Ketamine Disrupts Frontal and Hippocampal Contribution to Encoding and Retrieval of Episodic Memory: An fMRI Study
G. Honey, R. Honey, C. O'Loughlin, S. Sharar, D. Kumaran, J. Suckling, D. K. Menon, C. Sleator, E. Bullmore, P. Fletcher
Cerebral Cortex November 10, 2004 DOI: 10.1093/cercor/bhh176 via Semantic Scholar
Summary
Ketamine, a drug that blocks NMDA receptors, impairs episodic memory. Using fMRI, brain activity was measured in healthy volunteers during memory encoding and retrieval under two intravenous doses of ketamine in a double-blind, placebo-controlled, randomized, within-subjects design. Encoding and retrieval were separated across two study-test cycles to isolate drug effects on each process. Results suggest that ketamine increases left frontal activation when elaborative semantic processing is needed during encoding, and successful encoding on the drug relies on additional incidental non-verbal processing. At retrieval, ketamine appears to impair access to contextual features of studied items. Even when behavior appears normal, ketamine alters recruitment of key brain regions for episodic memory.
Study at a glance
| Characteristics | Randomized controlled trial Placebo-controlled Double-blind Peer reviewed |
|---|---|
| Population | Healthy volunteers |
| Keywords | Medicine Psychology |
| Citations | 116 |
| Key finding | Ketamine augments left frontal activation during elaborative semantic encoding and impairs access to contextual features during retrieval, altering brain region recruitment even when behavior is unimpaired. |
Abstract
The N-methyl-d-aspartate (NMDA) receptor antagonist ketamine produces episodic memory deficits. We used functional magnetic resonance imaging to characterize the effects of ketamine on frontal and hippocampal responses to memory encoding and retrieval in healthy volunteers using a double-blind, placebo-controlled, randomized, within-subjects comparison of two doses of intravenous ketamine. Dissociation of the effects of ketamine on encoding and retrieval processes was achieved using two study-test cycles: in the first, items were encoded prior to drug infusion and retrieval tested, during scanning, on drug; in the second, encoding was scanned on drug, and retrieval tested once ketamine plasma levels had declined. We additionally determined the interaction of ketamine with the depth of processing that occurred at encoding. A number of effects upon task-dependent activations were seen. Overall, our results suggest that left frontal activation is augmented by ketamine when elaborative semantic processing is required at encoding.

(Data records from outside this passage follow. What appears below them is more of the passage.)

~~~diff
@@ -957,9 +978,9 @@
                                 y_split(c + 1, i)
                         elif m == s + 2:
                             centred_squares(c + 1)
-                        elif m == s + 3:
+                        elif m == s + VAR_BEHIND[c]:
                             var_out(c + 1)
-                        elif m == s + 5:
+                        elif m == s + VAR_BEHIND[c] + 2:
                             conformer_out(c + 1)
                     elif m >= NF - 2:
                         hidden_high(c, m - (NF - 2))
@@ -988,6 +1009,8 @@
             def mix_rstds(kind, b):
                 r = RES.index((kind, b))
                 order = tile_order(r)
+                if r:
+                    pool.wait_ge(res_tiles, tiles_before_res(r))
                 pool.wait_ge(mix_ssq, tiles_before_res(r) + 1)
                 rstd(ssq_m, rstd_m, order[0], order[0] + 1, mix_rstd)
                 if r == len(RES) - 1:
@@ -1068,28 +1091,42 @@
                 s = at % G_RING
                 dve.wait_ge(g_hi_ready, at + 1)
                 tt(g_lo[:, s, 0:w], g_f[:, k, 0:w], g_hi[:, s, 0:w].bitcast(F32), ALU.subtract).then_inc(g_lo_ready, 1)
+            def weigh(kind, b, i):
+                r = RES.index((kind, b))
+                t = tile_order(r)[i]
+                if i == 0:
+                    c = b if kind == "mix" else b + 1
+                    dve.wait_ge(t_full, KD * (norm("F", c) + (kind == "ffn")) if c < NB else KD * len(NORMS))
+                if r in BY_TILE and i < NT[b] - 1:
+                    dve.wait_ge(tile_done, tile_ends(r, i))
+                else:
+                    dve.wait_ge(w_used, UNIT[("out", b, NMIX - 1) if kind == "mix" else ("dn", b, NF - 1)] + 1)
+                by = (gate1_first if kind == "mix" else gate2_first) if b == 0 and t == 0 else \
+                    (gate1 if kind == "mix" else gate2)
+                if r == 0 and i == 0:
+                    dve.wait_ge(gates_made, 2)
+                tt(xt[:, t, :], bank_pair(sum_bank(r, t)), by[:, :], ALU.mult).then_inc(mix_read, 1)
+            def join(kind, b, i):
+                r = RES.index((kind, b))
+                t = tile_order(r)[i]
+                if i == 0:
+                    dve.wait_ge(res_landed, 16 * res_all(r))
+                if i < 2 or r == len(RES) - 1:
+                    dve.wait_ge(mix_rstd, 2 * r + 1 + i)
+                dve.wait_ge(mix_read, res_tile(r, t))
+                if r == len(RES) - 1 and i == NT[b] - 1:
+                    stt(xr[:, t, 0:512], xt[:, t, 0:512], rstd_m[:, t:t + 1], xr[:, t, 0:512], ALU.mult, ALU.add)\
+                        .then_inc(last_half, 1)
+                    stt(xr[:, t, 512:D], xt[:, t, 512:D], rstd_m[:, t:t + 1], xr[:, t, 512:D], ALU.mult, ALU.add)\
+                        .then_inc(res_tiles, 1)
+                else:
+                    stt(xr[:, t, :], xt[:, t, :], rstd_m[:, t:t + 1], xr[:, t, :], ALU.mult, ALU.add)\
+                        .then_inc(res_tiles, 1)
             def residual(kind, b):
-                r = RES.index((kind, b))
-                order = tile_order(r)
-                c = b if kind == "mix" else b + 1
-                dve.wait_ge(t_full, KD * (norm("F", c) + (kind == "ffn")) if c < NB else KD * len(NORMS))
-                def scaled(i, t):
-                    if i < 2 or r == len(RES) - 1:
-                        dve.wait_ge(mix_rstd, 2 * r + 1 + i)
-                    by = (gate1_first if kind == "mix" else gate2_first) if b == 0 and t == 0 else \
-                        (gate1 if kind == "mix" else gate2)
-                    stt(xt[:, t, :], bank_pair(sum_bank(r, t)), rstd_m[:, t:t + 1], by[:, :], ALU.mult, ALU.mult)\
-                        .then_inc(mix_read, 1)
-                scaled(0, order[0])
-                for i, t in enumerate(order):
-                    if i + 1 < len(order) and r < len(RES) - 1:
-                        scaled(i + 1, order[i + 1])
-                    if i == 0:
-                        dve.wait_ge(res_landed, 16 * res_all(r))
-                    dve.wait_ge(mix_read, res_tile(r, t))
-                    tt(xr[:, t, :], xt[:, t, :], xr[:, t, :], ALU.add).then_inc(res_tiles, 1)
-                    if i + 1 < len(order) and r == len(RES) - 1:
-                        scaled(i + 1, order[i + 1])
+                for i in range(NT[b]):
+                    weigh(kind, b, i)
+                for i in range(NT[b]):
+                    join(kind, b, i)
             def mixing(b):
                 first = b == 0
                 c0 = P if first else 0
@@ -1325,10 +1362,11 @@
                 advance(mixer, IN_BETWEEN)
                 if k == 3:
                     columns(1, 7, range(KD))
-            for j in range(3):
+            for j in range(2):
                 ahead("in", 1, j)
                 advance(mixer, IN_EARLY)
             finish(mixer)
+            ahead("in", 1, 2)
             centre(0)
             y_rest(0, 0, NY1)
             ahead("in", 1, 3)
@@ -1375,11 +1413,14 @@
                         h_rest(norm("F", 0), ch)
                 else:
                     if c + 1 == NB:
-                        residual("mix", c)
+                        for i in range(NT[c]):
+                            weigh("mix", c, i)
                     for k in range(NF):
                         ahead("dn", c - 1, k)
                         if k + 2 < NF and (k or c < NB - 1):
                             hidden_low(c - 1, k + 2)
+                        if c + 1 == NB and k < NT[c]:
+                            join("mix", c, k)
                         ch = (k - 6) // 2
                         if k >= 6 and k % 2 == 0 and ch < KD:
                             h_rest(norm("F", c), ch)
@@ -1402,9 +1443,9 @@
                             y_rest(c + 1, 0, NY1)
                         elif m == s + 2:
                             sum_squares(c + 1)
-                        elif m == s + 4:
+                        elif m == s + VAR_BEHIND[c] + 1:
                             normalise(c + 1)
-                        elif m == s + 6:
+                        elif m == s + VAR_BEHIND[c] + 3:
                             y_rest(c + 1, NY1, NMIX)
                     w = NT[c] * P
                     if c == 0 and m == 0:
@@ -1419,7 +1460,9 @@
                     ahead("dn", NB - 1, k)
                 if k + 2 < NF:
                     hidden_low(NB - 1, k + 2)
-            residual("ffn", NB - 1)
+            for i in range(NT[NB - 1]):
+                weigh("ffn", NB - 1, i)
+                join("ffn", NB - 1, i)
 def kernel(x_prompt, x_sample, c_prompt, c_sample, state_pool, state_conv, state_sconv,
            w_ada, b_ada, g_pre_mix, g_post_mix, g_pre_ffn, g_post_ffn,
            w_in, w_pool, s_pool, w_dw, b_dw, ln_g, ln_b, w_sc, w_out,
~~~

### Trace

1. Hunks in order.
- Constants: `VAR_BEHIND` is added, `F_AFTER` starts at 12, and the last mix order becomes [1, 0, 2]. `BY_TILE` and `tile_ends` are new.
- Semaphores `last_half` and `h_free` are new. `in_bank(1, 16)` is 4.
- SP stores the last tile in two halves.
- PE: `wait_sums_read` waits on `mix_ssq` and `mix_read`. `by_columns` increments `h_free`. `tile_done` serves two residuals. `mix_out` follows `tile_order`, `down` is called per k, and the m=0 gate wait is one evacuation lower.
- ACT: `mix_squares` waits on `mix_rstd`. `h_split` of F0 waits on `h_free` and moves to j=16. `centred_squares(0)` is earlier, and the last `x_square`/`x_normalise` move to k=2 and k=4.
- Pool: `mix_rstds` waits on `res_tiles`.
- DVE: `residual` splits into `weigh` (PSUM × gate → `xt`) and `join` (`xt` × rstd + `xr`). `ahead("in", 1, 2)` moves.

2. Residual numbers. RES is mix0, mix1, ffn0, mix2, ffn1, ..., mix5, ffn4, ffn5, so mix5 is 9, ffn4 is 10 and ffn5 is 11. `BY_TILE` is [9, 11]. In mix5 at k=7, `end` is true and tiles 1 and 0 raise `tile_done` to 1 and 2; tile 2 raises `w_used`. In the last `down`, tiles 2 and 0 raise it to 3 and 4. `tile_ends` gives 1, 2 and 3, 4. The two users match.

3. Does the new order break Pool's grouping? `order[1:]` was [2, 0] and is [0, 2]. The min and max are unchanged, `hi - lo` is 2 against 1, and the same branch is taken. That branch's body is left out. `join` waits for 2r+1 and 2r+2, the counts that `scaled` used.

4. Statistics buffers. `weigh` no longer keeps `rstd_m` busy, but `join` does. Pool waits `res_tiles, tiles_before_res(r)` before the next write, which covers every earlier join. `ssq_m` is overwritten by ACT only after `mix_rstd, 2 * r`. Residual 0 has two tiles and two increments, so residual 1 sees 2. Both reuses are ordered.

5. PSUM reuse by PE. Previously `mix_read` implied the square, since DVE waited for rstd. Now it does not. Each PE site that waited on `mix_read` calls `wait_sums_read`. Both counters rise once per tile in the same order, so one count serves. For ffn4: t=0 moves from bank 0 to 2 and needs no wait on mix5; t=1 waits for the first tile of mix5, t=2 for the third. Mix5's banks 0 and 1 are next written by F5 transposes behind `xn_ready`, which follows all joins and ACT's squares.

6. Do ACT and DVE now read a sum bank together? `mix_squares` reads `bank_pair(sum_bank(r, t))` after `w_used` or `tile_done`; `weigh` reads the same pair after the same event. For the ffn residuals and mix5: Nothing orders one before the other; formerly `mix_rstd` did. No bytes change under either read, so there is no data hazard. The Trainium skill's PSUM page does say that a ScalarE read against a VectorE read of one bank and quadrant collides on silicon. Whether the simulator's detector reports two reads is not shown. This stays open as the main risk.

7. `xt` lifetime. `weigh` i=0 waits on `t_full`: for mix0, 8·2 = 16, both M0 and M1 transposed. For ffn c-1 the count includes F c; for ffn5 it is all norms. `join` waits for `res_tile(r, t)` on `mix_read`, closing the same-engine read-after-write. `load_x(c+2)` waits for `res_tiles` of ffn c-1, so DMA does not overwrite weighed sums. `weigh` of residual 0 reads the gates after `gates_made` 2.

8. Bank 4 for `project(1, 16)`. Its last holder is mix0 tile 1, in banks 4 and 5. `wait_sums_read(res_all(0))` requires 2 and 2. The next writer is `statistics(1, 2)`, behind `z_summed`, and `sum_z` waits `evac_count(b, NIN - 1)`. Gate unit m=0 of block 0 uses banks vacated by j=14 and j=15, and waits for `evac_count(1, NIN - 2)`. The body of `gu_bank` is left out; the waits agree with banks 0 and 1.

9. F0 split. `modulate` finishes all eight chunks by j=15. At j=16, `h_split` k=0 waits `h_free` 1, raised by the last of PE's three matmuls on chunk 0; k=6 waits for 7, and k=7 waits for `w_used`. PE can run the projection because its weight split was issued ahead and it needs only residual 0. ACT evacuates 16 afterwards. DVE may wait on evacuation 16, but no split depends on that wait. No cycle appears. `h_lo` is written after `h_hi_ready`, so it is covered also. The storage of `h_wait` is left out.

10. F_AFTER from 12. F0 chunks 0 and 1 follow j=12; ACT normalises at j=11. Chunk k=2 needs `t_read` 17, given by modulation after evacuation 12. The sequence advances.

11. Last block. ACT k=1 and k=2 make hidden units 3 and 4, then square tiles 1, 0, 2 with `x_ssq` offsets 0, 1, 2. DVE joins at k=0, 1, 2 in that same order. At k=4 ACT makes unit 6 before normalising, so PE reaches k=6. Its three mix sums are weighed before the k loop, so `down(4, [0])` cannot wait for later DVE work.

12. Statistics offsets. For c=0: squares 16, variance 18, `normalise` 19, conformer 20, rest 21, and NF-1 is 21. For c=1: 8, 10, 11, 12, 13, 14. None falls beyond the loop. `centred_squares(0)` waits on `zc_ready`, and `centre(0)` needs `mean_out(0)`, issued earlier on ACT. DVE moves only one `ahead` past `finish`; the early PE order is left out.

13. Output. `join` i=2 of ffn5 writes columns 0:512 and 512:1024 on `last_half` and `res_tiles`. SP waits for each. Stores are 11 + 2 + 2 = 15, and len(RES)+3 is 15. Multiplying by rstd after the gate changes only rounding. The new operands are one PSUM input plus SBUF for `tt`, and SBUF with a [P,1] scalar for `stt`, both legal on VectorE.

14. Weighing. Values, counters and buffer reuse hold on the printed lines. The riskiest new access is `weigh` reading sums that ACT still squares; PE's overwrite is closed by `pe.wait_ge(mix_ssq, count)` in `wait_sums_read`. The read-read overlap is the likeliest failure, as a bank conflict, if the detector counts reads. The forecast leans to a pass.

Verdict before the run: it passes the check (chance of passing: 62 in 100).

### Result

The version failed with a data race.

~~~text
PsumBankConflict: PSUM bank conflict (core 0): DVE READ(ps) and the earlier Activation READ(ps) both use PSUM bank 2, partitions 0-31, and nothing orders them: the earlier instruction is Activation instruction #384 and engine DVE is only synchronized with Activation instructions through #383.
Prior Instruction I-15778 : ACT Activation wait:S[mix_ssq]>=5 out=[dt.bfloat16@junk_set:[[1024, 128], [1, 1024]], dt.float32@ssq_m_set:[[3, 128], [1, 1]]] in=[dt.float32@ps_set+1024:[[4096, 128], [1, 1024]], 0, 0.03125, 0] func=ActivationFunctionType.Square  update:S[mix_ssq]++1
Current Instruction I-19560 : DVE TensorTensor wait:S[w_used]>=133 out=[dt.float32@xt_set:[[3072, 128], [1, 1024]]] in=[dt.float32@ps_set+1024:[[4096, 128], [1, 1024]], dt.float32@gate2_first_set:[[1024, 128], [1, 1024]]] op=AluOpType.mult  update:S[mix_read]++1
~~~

In addition, successful encoding on ketamine is supplemented by additional non-verbal processing that is incidental to task demands. The effects of ketamine at retrieval are consistent with impaired access to accompanying contextual features of studied items. Our findings show that, even when overt behaviour is unimpaired, ketamine has an impact upon the recruitment of key regions in episodic memory task performance.